### TASK GOAL:
The lines to find are those in the entries that hold the word "barely"; copy every one of them.

### DATA SUPPLIED:
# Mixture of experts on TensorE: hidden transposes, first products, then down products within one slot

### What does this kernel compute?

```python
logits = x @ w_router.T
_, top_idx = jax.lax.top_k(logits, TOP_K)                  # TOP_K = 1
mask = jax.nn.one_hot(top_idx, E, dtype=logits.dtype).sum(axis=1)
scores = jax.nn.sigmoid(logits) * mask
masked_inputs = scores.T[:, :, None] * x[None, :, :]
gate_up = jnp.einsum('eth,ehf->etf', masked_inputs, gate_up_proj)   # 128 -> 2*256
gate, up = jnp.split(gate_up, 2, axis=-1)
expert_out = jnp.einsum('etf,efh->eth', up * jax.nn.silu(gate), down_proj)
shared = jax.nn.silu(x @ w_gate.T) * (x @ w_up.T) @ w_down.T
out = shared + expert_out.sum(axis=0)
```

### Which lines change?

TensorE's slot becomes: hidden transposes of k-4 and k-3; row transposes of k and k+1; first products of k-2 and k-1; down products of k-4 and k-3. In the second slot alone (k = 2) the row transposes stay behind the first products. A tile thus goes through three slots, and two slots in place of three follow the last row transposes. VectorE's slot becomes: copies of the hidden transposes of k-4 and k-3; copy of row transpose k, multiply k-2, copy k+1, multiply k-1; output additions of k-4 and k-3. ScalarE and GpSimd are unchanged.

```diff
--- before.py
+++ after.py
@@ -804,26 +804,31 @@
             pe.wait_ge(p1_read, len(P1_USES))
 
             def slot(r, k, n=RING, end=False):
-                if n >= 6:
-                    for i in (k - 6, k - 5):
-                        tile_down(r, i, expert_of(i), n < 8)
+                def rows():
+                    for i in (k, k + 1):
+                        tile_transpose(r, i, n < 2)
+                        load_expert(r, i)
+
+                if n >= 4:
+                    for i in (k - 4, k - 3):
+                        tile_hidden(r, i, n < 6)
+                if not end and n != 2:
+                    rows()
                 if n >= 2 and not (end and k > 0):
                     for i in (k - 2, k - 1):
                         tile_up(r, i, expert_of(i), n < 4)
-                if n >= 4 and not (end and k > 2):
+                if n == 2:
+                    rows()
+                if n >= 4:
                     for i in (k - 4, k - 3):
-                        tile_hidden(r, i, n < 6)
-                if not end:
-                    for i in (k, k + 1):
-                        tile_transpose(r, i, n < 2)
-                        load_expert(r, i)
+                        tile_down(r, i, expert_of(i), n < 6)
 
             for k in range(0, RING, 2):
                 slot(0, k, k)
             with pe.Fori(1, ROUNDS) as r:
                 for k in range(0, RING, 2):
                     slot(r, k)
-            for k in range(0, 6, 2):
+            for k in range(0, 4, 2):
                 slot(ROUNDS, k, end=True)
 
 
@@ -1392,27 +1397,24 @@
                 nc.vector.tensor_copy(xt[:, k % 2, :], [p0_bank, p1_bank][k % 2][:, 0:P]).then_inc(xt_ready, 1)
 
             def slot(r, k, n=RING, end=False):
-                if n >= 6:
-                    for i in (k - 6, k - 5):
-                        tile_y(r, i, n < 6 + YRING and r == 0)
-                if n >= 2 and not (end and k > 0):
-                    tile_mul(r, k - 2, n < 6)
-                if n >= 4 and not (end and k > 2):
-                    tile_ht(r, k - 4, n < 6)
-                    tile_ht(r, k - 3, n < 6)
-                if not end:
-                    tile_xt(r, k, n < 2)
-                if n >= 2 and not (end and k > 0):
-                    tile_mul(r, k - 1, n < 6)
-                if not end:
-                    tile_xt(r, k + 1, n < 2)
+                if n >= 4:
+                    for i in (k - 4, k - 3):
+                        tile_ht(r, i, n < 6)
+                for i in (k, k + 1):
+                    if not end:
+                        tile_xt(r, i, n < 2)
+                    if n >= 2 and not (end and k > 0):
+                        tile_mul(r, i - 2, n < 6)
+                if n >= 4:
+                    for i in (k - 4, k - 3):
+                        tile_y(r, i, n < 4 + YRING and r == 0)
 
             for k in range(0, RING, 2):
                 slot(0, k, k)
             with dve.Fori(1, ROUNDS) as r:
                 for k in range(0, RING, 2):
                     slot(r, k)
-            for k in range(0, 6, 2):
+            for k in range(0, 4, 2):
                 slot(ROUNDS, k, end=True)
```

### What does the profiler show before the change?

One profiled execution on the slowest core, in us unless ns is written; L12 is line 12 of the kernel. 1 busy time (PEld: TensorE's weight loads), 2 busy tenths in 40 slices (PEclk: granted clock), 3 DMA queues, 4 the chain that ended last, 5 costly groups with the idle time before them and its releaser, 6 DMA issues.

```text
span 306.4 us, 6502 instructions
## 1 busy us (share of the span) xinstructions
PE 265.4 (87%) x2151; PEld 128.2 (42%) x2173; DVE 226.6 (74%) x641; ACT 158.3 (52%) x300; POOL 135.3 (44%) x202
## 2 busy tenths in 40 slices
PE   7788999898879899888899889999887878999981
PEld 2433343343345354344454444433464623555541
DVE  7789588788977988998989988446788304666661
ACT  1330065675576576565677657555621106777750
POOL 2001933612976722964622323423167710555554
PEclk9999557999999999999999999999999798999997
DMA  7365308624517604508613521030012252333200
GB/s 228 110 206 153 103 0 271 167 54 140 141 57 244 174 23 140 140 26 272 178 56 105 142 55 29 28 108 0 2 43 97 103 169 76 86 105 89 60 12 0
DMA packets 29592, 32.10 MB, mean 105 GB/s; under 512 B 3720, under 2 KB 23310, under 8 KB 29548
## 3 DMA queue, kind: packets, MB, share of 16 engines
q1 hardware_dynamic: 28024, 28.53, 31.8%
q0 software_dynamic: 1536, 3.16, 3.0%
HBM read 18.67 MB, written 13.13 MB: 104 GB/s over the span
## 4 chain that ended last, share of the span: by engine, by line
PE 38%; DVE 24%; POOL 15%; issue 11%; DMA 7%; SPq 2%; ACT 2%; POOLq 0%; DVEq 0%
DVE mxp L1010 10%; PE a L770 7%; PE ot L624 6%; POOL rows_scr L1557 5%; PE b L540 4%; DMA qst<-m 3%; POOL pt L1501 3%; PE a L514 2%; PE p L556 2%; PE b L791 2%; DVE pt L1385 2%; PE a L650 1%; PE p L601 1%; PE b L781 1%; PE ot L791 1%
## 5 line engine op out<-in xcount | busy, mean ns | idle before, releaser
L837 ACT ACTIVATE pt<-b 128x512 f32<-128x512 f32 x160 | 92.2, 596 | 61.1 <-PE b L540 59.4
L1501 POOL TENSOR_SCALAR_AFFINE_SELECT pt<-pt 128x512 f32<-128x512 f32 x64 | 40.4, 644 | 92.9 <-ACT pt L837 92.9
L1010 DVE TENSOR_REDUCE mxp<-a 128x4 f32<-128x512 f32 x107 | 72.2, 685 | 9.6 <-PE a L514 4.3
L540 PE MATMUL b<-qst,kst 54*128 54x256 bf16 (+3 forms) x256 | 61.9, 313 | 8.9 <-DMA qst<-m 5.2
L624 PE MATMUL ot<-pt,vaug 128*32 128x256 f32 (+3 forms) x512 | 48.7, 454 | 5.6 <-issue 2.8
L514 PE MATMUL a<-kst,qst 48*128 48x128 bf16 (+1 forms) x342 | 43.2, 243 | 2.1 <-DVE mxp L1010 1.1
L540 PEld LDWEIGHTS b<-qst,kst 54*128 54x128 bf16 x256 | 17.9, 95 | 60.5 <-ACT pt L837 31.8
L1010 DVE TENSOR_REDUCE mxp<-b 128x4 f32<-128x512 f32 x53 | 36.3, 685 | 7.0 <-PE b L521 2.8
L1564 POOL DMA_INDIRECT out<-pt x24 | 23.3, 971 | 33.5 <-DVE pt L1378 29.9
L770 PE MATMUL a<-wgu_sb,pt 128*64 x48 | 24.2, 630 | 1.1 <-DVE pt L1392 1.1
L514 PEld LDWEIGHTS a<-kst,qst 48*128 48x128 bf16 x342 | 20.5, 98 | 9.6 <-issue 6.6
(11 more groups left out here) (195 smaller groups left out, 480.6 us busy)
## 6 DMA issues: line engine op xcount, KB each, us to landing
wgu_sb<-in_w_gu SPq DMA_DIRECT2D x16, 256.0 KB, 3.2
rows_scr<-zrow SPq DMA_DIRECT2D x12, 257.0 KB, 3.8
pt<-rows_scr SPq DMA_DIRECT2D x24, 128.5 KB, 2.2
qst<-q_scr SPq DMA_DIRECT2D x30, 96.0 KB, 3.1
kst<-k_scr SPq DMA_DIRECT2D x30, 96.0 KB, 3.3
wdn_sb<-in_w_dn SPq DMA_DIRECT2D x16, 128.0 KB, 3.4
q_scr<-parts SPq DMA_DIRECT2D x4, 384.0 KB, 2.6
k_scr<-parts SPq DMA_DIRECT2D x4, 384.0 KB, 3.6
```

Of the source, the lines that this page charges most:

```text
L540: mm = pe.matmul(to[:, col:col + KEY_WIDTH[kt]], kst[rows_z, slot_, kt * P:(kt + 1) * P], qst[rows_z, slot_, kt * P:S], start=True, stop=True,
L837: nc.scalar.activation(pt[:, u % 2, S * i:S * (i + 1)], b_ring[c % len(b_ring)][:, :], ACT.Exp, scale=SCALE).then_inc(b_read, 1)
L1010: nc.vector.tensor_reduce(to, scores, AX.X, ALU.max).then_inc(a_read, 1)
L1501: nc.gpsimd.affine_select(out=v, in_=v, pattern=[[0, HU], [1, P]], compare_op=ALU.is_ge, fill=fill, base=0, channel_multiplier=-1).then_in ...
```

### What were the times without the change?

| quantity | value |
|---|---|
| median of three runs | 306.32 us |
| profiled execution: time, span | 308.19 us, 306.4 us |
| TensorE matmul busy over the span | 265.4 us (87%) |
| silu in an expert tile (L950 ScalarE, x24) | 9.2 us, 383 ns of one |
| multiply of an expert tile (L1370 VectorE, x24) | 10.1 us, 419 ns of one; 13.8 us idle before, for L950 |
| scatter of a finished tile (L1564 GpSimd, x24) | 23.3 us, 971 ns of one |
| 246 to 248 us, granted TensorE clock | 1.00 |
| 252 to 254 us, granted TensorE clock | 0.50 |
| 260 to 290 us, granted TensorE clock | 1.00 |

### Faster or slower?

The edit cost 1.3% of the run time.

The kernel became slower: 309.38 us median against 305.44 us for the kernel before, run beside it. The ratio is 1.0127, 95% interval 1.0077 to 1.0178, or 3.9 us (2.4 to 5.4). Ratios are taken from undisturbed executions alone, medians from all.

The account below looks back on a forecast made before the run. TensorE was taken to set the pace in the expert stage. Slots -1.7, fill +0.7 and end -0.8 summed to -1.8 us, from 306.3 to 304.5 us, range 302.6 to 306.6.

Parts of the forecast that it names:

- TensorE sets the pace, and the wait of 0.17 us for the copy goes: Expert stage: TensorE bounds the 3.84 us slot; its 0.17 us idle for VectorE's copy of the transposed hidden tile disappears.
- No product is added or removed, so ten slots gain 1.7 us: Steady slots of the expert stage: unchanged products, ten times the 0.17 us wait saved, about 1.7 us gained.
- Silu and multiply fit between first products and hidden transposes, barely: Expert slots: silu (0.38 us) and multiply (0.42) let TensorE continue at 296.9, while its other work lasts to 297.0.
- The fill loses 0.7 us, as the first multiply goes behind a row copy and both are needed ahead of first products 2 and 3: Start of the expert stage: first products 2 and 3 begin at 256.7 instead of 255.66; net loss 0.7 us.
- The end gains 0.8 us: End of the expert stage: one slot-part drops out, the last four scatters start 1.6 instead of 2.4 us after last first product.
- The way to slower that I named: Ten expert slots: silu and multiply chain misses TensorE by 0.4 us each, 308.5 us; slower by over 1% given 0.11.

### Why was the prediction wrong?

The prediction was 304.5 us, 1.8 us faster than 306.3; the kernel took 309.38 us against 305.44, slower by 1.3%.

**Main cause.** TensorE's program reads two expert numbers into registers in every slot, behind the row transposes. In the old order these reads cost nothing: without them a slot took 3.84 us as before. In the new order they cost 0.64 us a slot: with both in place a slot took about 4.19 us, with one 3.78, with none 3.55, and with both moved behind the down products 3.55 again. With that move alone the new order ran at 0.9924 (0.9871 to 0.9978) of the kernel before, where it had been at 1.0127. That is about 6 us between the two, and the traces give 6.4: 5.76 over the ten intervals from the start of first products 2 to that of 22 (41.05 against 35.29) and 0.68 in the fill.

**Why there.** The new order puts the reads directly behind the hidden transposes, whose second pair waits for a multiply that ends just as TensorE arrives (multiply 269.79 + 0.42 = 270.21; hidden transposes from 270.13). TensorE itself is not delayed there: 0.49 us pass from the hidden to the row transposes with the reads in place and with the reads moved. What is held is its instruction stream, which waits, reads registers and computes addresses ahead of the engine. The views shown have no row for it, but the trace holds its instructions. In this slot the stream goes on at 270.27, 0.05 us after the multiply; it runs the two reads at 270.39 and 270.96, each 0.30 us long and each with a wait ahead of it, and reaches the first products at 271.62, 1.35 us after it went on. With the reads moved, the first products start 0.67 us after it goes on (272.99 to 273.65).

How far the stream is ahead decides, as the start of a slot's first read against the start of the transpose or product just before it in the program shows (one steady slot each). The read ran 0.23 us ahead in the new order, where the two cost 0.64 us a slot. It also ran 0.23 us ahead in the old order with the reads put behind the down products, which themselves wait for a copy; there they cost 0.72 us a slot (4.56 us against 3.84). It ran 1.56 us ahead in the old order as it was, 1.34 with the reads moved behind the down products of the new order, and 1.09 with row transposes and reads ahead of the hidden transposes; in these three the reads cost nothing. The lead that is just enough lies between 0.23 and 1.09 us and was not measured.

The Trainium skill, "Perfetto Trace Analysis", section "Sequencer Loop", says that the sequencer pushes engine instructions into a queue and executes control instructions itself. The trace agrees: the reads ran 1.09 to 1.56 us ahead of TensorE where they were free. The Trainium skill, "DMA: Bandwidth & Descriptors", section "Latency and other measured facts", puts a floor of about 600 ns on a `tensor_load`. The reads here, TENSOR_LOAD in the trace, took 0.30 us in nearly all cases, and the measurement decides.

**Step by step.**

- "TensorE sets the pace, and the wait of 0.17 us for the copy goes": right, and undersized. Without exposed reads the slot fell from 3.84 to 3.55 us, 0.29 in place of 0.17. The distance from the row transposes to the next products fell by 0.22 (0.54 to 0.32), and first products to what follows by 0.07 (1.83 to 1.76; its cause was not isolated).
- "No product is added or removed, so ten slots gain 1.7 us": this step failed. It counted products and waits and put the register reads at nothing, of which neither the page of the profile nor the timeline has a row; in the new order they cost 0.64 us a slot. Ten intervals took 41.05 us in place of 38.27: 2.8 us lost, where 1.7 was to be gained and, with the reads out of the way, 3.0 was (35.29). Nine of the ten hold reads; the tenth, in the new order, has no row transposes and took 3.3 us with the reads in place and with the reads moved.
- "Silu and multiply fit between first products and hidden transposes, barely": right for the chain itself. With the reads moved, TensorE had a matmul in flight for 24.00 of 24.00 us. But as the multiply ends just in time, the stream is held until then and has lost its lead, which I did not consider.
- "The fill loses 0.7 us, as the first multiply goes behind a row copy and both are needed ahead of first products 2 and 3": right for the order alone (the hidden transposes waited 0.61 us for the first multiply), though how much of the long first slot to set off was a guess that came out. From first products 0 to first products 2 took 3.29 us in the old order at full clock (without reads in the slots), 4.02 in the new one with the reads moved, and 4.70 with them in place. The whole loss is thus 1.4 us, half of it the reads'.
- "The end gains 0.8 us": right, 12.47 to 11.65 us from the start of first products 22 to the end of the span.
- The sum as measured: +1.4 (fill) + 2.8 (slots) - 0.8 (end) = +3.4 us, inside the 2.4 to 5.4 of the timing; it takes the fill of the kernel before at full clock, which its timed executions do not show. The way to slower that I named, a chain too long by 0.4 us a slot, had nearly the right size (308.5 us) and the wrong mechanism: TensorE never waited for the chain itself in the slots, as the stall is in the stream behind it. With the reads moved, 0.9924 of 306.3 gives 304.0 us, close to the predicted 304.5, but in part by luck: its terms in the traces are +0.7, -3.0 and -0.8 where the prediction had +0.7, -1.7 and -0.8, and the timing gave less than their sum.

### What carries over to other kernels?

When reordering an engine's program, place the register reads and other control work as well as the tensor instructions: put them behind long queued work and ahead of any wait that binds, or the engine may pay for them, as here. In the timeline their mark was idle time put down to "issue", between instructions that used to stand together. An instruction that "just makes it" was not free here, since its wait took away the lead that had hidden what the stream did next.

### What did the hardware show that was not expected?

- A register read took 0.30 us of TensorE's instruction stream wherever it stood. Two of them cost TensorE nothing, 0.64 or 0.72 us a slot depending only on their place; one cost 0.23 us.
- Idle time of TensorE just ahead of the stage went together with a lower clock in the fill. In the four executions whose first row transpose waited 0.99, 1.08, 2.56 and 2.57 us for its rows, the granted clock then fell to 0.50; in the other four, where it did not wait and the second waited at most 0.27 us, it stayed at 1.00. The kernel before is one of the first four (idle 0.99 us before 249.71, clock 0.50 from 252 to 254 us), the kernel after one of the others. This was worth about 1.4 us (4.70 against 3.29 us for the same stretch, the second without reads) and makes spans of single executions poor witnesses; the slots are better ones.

### SOLUTION FOR THIS EXERCISE:
- Silu and multiply fit between first products and hidden transposes, barely: Expert slots: silu (0.38 us) and multiply (0.42) let TensorE continue at 296.9, while its other work lasts to 297.0.
- "Silu and multiply fit between first products and hidden transposes, barely": right for the chain itself. With the reads moved, TensorE had a matmul in flight for 24.00 of 24.00 us. But as the multiply ends just in time, the stream is held until then and has lost its lead, which I did not consider.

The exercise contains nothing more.